══ Given data

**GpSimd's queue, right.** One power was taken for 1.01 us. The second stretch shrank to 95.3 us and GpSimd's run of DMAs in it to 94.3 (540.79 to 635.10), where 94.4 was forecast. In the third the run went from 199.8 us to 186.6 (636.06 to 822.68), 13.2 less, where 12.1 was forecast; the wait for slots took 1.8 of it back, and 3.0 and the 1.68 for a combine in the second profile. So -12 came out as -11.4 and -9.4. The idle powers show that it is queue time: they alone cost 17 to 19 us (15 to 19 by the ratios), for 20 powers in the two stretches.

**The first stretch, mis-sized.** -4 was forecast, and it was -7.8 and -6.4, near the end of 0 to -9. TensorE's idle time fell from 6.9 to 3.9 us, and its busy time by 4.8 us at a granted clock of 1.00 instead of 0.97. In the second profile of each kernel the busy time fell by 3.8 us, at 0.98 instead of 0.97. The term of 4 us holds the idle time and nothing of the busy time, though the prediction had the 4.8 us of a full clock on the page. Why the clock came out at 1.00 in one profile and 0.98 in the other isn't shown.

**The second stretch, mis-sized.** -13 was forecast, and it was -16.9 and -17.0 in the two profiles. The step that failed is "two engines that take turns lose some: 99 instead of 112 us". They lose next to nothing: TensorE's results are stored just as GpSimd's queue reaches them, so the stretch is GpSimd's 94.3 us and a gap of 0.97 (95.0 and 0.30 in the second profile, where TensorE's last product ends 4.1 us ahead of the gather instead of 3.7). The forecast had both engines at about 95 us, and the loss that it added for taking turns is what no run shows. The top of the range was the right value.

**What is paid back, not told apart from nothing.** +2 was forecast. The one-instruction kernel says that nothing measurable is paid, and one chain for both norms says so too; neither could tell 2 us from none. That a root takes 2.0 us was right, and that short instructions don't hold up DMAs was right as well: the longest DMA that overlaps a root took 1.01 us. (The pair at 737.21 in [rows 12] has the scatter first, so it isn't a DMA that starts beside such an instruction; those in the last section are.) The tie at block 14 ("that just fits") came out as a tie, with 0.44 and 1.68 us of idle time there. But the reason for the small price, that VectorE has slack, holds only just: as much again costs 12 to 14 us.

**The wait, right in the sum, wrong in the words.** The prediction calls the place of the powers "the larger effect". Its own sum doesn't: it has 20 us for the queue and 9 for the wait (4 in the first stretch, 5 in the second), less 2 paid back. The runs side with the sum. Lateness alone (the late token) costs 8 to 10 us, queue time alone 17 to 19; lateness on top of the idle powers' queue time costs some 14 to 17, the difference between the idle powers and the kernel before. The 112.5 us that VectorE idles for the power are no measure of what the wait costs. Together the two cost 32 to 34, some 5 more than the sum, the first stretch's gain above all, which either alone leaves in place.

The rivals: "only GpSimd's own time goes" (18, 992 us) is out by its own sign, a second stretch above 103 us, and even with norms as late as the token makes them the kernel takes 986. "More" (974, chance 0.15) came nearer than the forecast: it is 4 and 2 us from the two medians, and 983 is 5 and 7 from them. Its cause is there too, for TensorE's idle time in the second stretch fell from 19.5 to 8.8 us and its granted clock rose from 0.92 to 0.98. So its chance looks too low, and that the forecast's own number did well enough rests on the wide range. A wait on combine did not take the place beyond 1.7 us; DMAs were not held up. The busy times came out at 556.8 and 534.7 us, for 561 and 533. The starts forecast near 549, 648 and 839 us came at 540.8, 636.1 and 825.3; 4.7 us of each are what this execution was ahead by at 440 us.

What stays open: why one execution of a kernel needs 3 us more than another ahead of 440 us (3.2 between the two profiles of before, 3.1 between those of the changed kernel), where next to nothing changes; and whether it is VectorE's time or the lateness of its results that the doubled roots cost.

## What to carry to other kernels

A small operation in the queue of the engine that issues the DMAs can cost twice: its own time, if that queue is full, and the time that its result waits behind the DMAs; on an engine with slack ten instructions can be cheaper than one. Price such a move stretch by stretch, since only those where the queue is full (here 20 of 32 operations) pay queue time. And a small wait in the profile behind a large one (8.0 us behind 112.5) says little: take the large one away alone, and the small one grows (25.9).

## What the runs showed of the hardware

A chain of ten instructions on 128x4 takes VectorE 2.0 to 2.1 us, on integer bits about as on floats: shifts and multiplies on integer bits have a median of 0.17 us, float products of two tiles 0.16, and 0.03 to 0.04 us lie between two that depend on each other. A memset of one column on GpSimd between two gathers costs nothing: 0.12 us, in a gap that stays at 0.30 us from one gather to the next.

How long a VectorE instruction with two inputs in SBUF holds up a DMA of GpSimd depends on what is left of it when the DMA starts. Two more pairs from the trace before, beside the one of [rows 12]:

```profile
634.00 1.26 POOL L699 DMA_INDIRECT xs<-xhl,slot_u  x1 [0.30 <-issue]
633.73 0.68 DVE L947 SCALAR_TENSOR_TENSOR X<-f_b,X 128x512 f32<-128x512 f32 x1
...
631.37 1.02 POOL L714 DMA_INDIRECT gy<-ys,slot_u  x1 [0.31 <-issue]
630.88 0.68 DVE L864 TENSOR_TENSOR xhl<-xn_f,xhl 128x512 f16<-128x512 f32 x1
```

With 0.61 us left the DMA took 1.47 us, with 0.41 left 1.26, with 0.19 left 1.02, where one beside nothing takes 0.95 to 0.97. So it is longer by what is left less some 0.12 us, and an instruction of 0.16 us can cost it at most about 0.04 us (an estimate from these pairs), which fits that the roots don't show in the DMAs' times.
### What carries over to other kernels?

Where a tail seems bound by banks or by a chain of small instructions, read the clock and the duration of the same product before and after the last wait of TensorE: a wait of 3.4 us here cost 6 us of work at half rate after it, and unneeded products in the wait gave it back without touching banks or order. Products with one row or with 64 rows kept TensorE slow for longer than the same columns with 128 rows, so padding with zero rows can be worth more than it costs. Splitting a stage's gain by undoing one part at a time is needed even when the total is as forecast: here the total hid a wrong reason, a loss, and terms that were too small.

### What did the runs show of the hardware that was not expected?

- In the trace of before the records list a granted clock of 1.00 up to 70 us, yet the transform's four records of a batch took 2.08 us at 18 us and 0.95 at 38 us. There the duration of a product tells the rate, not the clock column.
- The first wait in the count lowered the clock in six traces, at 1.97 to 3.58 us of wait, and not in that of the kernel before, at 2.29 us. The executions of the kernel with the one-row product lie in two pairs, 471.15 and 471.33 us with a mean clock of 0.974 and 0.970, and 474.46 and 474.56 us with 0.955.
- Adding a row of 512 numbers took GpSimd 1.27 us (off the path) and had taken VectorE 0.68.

════

** What is required **
All of the entries above need to be reproduced exactly.

** Response **
**GpSimd's queue, right.** One power was taken for 1.01 us. The second stretch shrank to 95.3 us and GpSimd's run of DMAs in it to 94.3 (540.79 to 635.10), where 94.4 was forecast. In the third the run went from 199.8 us to 186.6 (636.06 to 822.68), 13.2 less, where 12.1 was forecast; the wait for slots took 1.8 of it back, and 3.0 and the 1.68 for a combine in the second profile. So -12 came out as -11.4 and -9.4. The idle powers show that it is queue time: they alone cost 17 to 19 us (15 to 19 by the ratios), for 20 powers in the two stretches.

**The first stretch, mis-sized.** -4 was forecast, and it was -7.8 and -6.4, near the end of 0 to -9. TensorE's idle time fell from 6.9 to 3.9 us, and its busy time by 4.8 us at a granted clock of 1.00 instead of 0.97. In the second profile of each kernel the busy time fell by 3.8 us, at 0.98 instead of 0.97. The term of 4 us holds the idle time and nothing of the busy time, though the prediction had the 4.8 us of a full clock on the page. Why the clock came out at 1.00 in one profile and 0.98 in the other isn't shown.

**The second stretch, mis-sized.** -13 was forecast, and it was -16.9 and -17.0 in the two profiles. The step that failed is "two engines that take turns lose some: 99 instead of 112 us". They lose next to nothing: TensorE's results are stored just as GpSimd's queue reaches them, so the stretch is GpSimd's 94.3 us and a gap of 0.97 (95.0 and 0.30 in the second profile, where TensorE's last product ends 4.1 us ahead of the gather instead of 3.7). The forecast had both engines at about 95 us, and the loss that it added for taking turns is what no run shows. The top of the range was the right value.

**What is paid back, not told apart from nothing.** +2 was forecast. The one-instruction kernel says that nothing measurable is paid, and one chain for both norms says so too; neither could tell 2 us from none. That a root takes 2.0 us was right, and that short instructions don't hold up DMAs was right as well: the longest DMA that overlaps a root took 1.01 us. (The pair at 737.21 in [rows 12] has the scatter first, so it isn't a DMA that starts beside such an instruction; those in the last section are.) The tie at block 14 ("that just fits") came out as a tie, with 0.44 and 1.68 us of idle time there. But the reason for the small price, that VectorE has slack, holds only just: as much again costs 12 to 14 us.

**The wait, right in the sum, wrong in the words.** The prediction calls the place of the powers "the larger effect". Its own sum doesn't: it has 20 us for the queue and 9 for the wait (4 in the first stretch, 5 in the second), less 2 paid back. The runs side with the sum. Lateness alone (the late token) costs 8 to 10 us, queue time alone 17 to 19; lateness on top of the idle powers' queue time costs some 14 to 17, the difference between the idle powers and the kernel before. The 112.5 us that VectorE idles for the power are no measure of what the wait costs. Together the two cost 32 to 34, some 5 more than the sum, the first stretch's gain above all, which either alone leaves in place.

The rivals: "only GpSimd's own time goes" (18, 992 us) is out by its own sign, a second stretch above 103 us, and even with norms as late as the token makes them the kernel takes 986. "More" (974, chance 0.15) came nearer than the forecast: it is 4 and 2 us from the two medians, and 983 is 5 and 7 from them. Its cause is there too, for TensorE's idle time in the second stretch fell from 19.5 to 8.8 us and its granted clock rose from 0.92 to 0.98. So its chance looks too low, and that the forecast's own number did well enough rests on the wide range. A wait on combine did not take the place beyond 1.7 us; DMAs were not held up. The busy times came out at 556.8 and 534.7 us, for 561 and 533. The starts forecast near 549, 648 and 839 us came at 540.8, 636.1 and 825.3; 4.7 us of each are what this execution was ahead by at 440 us.

What stays open: why one execution of a kernel needs 3 us more than another ahead of 440 us (3.2 between the two profiles of before, 3.1 between those of the changed kernel), where next to nothing changes; and whether it is VectorE's time or the lateness of its results that the doubled roots cost.

## What to carry to other kernels

A small operation in the queue of the engine that issues the DMAs can cost twice: its own time, if that queue is full, and the time that its result waits behind the DMAs; on an engine with slack ten instructions can be cheaper than one. Price such a move stretch by stretch, since only those where the queue is full (here 20 of 32 operations) pay queue time. And a small wait in the profile behind a large one (8.0 us behind 112.5) says little: take the large one away alone, and the small one grows (25.9).

## What the runs showed of the hardware

A chain of ten instructions on 128x4 takes VectorE 2.0 to 2.1 us, on integer bits about as on floats: shifts and multiplies on integer bits have a median of 0.17 us, float products of two tiles 0.16, and 0.03 to 0.04 us lie between two that depend on each other. A memset of one column on GpSimd between two gathers costs nothing: 0.12 us, in a gap that stays at 0.30 us from one gather to the next.

How long a VectorE instruction with two inputs in SBUF holds up a DMA of GpSimd depends on what is left of it when the DMA starts. Two more pairs from the trace before, beside the one of [rows 12]:

```profile
634.00 1.26 POOL L699 DMA_INDIRECT xs<-xhl,slot_u  x1 [0.30 <-issue]
633.73 0.68 DVE L947 SCALAR_TENSOR_TENSOR X<-f_b,X 128x512 f32<-128x512 f32 x1
...
631.37 1.02 POOL L714 DMA_INDIRECT gy<-ys,slot_u  x1 [0.31 <-issue]
630.88 0.68 DVE L864 TENSOR_TENSOR xhl<-xn_f,xhl 128x512 f16<-128x512 f32 x1
```

With 0.61 us left the DMA took 1.47 us, with 0.41 left 1.26, with 0.19 left 1.02, where one beside nothing takes 0.95 to 0.97. So it is longer by what is left less some 0.12 us, and an instruction of 0.16 us can cost it at most about 0.04 us (an estimate from these pairs), which fits that the roots don't show in the DMAs' times.
### What carries over to other kernels?

Where a tail seems bound by banks or by a chain of small instructions, read the clock and the duration of the same product before and after the last wait of TensorE: a wait of 3.4 us here cost 6 us of work at half rate after it, and unneeded products in the wait gave it back without touching banks or order. Products with one row or with 64 rows kept TensorE slow for longer than the same columns with 128 rows, so padding with zero rows can be worth more than it costs. Splitting a stage's gain by undoing one part at a time is needed even when the total is as forecast: here the total hid a wrong reason, a loss, and terms that were too small.

### What did the runs show of the hardware that was not expected?

- In the trace of before the records list a granted clock of 1.00 up to 70 us, yet the transform's four records of a batch took 2.08 us at 18 us and 0.95 at 38 us. There the duration of a product tells the rate, not the clock column.
- The first wait in the count lowered the clock in six traces, at 1.97 to 3.58 us of wait, and not in that of the kernel before, at 2.29 us. The executions of the kernel with the one-row product lie in two pairs, 471.15 and 471.33 us with a mean clock of 0.974 and 0.970, and 474.46 and 474.56 us with 0.955.
- Adding a row of 512 numbers took GpSimd 1.27 us (off the path) and had taken VectorE 0.68.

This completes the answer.